UA MFA: OSCE roadmap is only one possible helping initiative in normalising the situation in Eastern Ukraine



Briefing, June 17th, 2014

The Russian Federation’s constant citation of the so-called OSCE roadmap proposed by the Swiss chairmanship does not reflect the real state of affairs, which surround the process of de-escalation of the situation in the east of Ukraine.

The OSCE roadmap is the initiative of the Swiss chairmanship exclusively, and not the state members of the organisation. It was not accorded with Ukraine and other parties of the Geneva process (aside from Russia), and does not have official status (which is why it was not publicised officially).

Our state greets the efforts of the Swiss chairmanship to find a way to normalise the situation and considers the OSCE a key organisation which is able to engage in this process constructively. However, we clearly state that we see the Swiss chairmanship’s roadmap as one of the possible helping initiatives in the process of normalising the situation in the east of Ukraine. Individual points of this initiative may have additional value; however, they cannot replace a full-fledged negotiations process within the frameworks of the Geneva format. Aside from this, some points require significant additional work, and some have already lost their relevance.

All instances of citing this roadmap and Russia’s recommendations of it Russia are attempts to distance themselves from the Geneva process in de-escalating the situation in the east of Ukraine, deny the responsibility for the current development of events, and exclude Ukraine from the decision-making process.

The base agreements regarding the de-escalation of the situation in East Ukraine is the Geneva memorandum, approved on April 17th, 2014, which includes clearly defined obligations of the parties, and which was supported by all participants of the Geneva format. Also, a search for ways to implement the peace plan of Ukrainian President P. Poroshenko in regulating the situation in Eastern Ukraine within the frameworks of the contact trilateral groups, which include representatives of Ukraine, the RF, and the OSCE, is underway today.

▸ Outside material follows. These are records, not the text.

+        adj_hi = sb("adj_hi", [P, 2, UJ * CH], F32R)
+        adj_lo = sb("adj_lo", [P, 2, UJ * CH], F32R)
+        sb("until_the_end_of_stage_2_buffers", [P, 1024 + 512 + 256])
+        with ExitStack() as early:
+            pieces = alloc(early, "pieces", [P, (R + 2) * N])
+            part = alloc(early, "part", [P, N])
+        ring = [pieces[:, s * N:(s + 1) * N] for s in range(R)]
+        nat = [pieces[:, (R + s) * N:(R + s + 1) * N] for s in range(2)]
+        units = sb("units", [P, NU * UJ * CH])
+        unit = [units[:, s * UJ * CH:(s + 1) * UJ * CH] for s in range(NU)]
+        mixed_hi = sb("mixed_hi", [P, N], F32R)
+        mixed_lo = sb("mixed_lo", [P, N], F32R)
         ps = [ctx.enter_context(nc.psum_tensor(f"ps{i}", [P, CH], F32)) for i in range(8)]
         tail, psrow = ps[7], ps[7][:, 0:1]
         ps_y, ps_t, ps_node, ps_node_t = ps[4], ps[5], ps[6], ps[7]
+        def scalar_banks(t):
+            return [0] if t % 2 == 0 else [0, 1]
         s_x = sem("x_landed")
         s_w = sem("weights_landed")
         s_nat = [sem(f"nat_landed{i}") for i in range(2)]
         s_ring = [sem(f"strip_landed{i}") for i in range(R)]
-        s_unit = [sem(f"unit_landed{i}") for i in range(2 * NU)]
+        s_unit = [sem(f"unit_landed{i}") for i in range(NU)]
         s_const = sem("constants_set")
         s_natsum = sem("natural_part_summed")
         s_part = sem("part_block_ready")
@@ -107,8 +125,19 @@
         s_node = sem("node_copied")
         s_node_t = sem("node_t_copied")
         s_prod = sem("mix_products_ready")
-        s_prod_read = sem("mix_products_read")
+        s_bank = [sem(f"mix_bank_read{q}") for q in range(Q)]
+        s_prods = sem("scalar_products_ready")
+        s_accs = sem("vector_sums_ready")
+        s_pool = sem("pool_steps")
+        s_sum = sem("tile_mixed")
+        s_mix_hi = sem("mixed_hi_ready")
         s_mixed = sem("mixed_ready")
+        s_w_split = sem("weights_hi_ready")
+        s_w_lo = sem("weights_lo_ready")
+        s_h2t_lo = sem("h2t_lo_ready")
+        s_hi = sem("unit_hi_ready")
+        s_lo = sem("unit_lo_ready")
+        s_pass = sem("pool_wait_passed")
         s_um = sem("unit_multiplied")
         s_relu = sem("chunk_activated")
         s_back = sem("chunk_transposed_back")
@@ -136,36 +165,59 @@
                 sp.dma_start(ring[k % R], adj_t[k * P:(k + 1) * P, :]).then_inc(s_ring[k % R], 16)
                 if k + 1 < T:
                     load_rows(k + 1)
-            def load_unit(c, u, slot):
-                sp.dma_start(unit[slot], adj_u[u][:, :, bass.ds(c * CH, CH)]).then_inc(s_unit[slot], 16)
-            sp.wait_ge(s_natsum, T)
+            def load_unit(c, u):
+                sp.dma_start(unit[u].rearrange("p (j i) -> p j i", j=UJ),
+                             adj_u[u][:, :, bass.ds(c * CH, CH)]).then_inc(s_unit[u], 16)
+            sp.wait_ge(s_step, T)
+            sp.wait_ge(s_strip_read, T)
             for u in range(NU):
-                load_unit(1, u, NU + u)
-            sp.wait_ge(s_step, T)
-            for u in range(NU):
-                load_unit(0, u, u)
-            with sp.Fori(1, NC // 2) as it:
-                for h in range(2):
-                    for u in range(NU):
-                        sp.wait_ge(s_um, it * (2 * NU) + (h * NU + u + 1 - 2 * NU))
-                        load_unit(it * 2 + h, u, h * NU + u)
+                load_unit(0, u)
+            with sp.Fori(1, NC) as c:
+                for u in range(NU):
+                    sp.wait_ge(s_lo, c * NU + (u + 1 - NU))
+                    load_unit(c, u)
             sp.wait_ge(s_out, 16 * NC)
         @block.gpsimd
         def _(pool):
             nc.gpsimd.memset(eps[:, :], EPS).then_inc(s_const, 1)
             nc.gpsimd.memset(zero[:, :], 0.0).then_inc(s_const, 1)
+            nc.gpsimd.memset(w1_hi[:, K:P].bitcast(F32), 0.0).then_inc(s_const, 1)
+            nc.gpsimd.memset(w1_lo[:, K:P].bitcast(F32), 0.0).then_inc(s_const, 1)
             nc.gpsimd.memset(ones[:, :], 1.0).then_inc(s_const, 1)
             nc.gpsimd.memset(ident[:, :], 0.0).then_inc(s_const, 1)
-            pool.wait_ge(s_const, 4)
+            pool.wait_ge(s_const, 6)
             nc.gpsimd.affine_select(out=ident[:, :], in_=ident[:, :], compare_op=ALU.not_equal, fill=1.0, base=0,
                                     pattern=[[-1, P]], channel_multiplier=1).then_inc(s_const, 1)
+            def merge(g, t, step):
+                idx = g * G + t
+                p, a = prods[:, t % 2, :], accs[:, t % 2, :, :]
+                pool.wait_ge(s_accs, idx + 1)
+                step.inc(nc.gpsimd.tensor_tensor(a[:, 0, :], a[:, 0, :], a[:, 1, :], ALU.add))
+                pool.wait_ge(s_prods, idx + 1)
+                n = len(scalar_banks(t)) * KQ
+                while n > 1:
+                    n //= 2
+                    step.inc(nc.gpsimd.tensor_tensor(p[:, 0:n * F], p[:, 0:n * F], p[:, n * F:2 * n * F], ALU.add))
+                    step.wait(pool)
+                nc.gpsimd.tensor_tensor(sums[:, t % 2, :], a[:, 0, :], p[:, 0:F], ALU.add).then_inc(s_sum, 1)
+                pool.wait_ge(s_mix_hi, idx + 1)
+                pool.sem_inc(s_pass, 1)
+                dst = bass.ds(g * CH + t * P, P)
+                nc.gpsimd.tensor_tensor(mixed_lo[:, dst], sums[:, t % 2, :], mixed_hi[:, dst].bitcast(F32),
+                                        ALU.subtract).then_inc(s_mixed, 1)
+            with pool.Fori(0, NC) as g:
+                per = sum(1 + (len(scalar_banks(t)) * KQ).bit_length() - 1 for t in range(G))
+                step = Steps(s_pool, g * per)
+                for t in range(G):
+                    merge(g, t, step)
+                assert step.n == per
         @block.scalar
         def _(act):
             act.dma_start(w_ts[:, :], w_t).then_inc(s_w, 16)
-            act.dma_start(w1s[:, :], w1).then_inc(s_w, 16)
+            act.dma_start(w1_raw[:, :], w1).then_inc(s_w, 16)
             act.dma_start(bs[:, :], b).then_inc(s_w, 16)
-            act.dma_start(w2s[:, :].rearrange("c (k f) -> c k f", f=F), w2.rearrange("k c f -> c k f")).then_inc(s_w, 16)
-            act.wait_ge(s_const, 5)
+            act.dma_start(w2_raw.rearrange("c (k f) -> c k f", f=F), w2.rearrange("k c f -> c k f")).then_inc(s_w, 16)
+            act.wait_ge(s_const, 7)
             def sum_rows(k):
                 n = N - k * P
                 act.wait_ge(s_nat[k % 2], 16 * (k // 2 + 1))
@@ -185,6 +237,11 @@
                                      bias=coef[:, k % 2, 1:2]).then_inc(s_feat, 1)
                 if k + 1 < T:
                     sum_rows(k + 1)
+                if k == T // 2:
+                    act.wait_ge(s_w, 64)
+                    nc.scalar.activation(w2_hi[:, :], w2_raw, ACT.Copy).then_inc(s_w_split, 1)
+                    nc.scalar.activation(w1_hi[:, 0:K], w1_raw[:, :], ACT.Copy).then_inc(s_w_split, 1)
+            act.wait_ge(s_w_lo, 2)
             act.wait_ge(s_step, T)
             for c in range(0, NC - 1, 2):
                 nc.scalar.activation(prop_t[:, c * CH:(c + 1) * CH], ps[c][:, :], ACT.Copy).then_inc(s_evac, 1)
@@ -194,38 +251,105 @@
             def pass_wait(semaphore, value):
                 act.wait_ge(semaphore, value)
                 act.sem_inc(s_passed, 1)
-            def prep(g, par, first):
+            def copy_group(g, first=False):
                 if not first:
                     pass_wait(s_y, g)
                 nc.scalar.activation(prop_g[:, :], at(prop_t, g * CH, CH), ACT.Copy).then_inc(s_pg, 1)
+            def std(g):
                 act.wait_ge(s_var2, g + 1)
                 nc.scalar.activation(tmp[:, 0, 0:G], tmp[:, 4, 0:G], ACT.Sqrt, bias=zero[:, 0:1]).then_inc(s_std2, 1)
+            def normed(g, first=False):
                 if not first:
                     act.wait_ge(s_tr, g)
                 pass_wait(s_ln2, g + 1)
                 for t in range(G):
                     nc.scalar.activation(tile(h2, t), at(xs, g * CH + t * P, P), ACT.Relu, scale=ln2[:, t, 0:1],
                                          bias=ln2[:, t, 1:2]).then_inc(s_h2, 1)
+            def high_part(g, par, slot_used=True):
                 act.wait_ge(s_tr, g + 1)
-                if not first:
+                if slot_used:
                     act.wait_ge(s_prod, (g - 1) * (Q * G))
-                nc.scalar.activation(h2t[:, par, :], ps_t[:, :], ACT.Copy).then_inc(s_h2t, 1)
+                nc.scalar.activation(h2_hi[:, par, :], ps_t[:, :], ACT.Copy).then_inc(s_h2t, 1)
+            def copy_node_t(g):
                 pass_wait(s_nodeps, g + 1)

Ukraine’s practical steps to carry out the Geneva Agreements have received positive evaluations on part of the EU and the US. Our country has also expressed its readiness to hold a second Geneva meeting numerous times. Meanwhile, the perspective of normalisation, it seems, does not suit the Russian Federation, which is stagnating this process. In contrast, the Russian Federation has doubled its efforts in supporting terrorist groups in Donetsk and Luhansk oblasts. The crossing of the state border from the Russian side by heavy military equipment, including tanks, and the uninterrupted flow of mercenaries onto our territories testify to the fact that Russia has not refused its aggressive plan regarding Ukraine.